Directions for this task
Return each line of the listing exactly as written.

START Provided information

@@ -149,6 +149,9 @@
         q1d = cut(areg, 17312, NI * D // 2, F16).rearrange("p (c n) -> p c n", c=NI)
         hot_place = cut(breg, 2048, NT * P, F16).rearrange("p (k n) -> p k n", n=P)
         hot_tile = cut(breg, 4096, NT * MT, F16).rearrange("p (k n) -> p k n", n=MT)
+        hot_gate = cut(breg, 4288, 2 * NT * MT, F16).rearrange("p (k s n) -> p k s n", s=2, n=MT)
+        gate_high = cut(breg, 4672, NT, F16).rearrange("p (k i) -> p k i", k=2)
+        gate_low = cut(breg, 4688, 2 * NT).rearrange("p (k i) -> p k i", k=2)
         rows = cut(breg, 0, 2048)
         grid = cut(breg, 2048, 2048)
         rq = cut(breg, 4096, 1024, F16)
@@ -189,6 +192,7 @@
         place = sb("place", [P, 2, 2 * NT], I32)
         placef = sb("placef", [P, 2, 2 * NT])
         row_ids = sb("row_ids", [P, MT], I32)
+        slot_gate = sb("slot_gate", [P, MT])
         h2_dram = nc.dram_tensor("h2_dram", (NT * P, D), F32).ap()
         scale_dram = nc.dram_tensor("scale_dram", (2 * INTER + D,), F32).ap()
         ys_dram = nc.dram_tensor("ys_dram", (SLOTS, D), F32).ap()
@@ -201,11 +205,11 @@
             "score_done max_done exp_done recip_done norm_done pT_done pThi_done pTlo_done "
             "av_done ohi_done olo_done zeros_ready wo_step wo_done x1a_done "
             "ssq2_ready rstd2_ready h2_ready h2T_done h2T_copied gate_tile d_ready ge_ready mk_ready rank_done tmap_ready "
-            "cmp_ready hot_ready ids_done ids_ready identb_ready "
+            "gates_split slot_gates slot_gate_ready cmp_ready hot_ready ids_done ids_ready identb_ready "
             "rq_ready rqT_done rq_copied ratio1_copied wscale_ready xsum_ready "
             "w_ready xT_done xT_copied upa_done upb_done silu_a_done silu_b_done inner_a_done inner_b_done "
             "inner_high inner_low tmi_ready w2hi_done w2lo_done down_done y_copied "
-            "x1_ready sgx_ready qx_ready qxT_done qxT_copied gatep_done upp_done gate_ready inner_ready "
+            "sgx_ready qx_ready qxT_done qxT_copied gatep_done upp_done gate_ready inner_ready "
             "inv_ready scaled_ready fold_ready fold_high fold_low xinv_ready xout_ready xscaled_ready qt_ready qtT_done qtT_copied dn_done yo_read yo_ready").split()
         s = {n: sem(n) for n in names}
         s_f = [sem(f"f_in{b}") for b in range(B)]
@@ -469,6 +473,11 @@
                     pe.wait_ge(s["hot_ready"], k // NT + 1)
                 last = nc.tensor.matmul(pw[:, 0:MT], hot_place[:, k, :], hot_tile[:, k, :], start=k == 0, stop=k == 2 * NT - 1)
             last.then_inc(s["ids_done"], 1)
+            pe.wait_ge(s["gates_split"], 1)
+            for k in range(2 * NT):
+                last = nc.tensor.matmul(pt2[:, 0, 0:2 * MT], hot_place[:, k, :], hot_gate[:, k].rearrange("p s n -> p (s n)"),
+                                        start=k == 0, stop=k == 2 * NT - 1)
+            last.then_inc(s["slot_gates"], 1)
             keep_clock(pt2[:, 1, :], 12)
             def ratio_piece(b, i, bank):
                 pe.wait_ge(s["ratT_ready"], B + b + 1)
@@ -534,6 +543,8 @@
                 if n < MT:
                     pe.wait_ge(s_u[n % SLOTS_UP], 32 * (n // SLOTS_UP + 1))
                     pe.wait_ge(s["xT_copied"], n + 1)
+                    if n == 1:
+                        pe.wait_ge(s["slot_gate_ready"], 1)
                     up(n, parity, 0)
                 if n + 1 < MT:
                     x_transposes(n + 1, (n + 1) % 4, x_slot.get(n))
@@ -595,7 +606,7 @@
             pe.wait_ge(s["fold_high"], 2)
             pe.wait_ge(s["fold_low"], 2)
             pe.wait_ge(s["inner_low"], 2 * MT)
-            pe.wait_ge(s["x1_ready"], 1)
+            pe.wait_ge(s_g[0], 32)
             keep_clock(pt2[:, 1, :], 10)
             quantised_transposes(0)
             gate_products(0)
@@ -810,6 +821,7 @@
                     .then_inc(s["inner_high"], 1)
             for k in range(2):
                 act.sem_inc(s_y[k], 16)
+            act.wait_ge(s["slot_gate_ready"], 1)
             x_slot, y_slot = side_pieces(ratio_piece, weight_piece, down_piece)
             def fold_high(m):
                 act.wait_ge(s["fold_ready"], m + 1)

END Provided information

Written answer
@@ -149,6 +149,9 @@
         q1d = cut(areg, 17312, NI * D // 2, F16).rearrange("p (c n) -> p c n", c=NI)
         hot_place = cut(breg, 2048, NT * P, F16).rearrange("p (k n) -> p k n", n=P)
         hot_tile = cut(breg, 4096, NT * MT, F16).rearrange("p (k n) -> p k n", n=MT)
+        hot_gate = cut(breg, 4288, 2 * NT * MT, F16).rearrange("p (k s n) -> p k s n", s=2, n=MT)
+        gate_high = cut(breg, 4672, NT, F16).rearrange("p (k i) -> p k i", k=2)
+        gate_low = cut(breg, 4688, 2 * NT).rearrange("p (k i) -> p k i", k=2)
         rows = cut(breg, 0, 2048)
         grid = cut(breg, 2048, 2048)
         rq = cut(breg, 4096, 1024, F16)
@@ -189,6 +192,7 @@
         place = sb("place", [P, 2, 2 * NT], I32)
         placef = sb("placef", [P, 2, 2 * NT])
         row_ids = sb("row_ids", [P, MT], I32)
+        slot_gate = sb("slot_gate", [P, MT])
         h2_dram = nc.dram_tensor("h2_dram", (NT * P, D), F32).ap()
         scale_dram = nc.dram_tensor("scale_dram", (2 * INTER + D,), F32).ap()
         ys_dram = nc.dram_tensor("ys_dram", (SLOTS, D), F32).ap()
@@ -201,11 +205,11 @@
             "score_done max_done exp_done recip_done norm_done pT_done pThi_done pTlo_done "
             "av_done ohi_done olo_done zeros_ready wo_step wo_done x1a_done "
             "ssq2_ready rstd2_ready h2_ready h2T_done h2T_copied gate_tile d_ready ge_ready mk_ready rank_done tmap_ready "
-            "cmp_ready hot_ready ids_done ids_ready identb_ready "
+            "gates_split slot_gates slot_gate_ready cmp_ready hot_ready ids_done ids_ready identb_ready "
             "rq_ready rqT_done rq_copied ratio1_copied wscale_ready xsum_ready "
             "w_ready xT_done xT_copied upa_done upb_done silu_a_done silu_b_done inner_a_done inner_b_done "
             "inner_high inner_low tmi_ready w2hi_done w2lo_done down_done y_copied "
-            "x1_ready sgx_ready qx_ready qxT_done qxT_copied gatep_done upp_done gate_ready inner_ready "
+            "sgx_ready qx_ready qxT_done qxT_copied gatep_done upp_done gate_ready inner_ready "
             "inv_ready scaled_ready fold_ready fold_high fold_low xinv_ready xout_ready xscaled_ready qt_ready qtT_done qtT_copied dn_done yo_read yo_ready").split()
         s = {n: sem(n) for n in names}
         s_f = [sem(f"f_in{b}") for b in range(B)]
@@ -469,6 +473,11 @@
                     pe.wait_ge(s["hot_ready"], k // NT + 1)
                 last = nc.tensor.matmul(pw[:, 0:MT], hot_place[:, k, :], hot_tile[:, k, :], start=k == 0, stop=k == 2 * NT - 1)
             last.then_inc(s["ids_done"], 1)
+            pe.wait_ge(s["gates_split"], 1)
+            for k in range(2 * NT):
+                last = nc.tensor.matmul(pt2[:, 0, 0:2 * MT], hot_place[:, k, :], hot_gate[:, k].rearrange("p s n -> p (s n)"),
+                                        start=k == 0, stop=k == 2 * NT - 1)
+            last.then_inc(s["slot_gates"], 1)
             keep_clock(pt2[:, 1, :], 12)
             def ratio_piece(b, i, bank):
                 pe.wait_ge(s["ratT_ready"], B + b + 1)
@@ -534,6 +543,8 @@
                 if n < MT:
                     pe.wait_ge(s_u[n % SLOTS_UP], 32 * (n // SLOTS_UP + 1))
                     pe.wait_ge(s["xT_copied"], n + 1)
+                    if n == 1:
+                        pe.wait_ge(s["slot_gate_ready"], 1)
                     up(n, parity, 0)
                 if n + 1 < MT:
                     x_transposes(n + 1, (n + 1) % 4, x_slot.get(n))
@@ -595,7 +606,7 @@
             pe.wait_ge(s["fold_high"], 2)
             pe.wait_ge(s["fold_low"], 2)
             pe.wait_ge(s["inner_low"], 2 * MT)
-            pe.wait_ge(s["x1_ready"], 1)
+            pe.wait_ge(s_g[0], 32)
             keep_clock(pt2[:, 1, :], 10)
             quantised_transposes(0)
             gate_products(0)
@@ -810,6 +821,7 @@
                     .then_inc(s["inner_high"], 1)
             for k in range(2):
                 act.sem_inc(s_y[k], 16)
+            act.wait_ge(s["slot_gate_ready"], 1)
             x_slot, y_slot = side_pieces(ratio_piece, weight_piece, down_piece)
             def fold_high(m):
                 act.wait_ge(s["fold_ready"], m + 1)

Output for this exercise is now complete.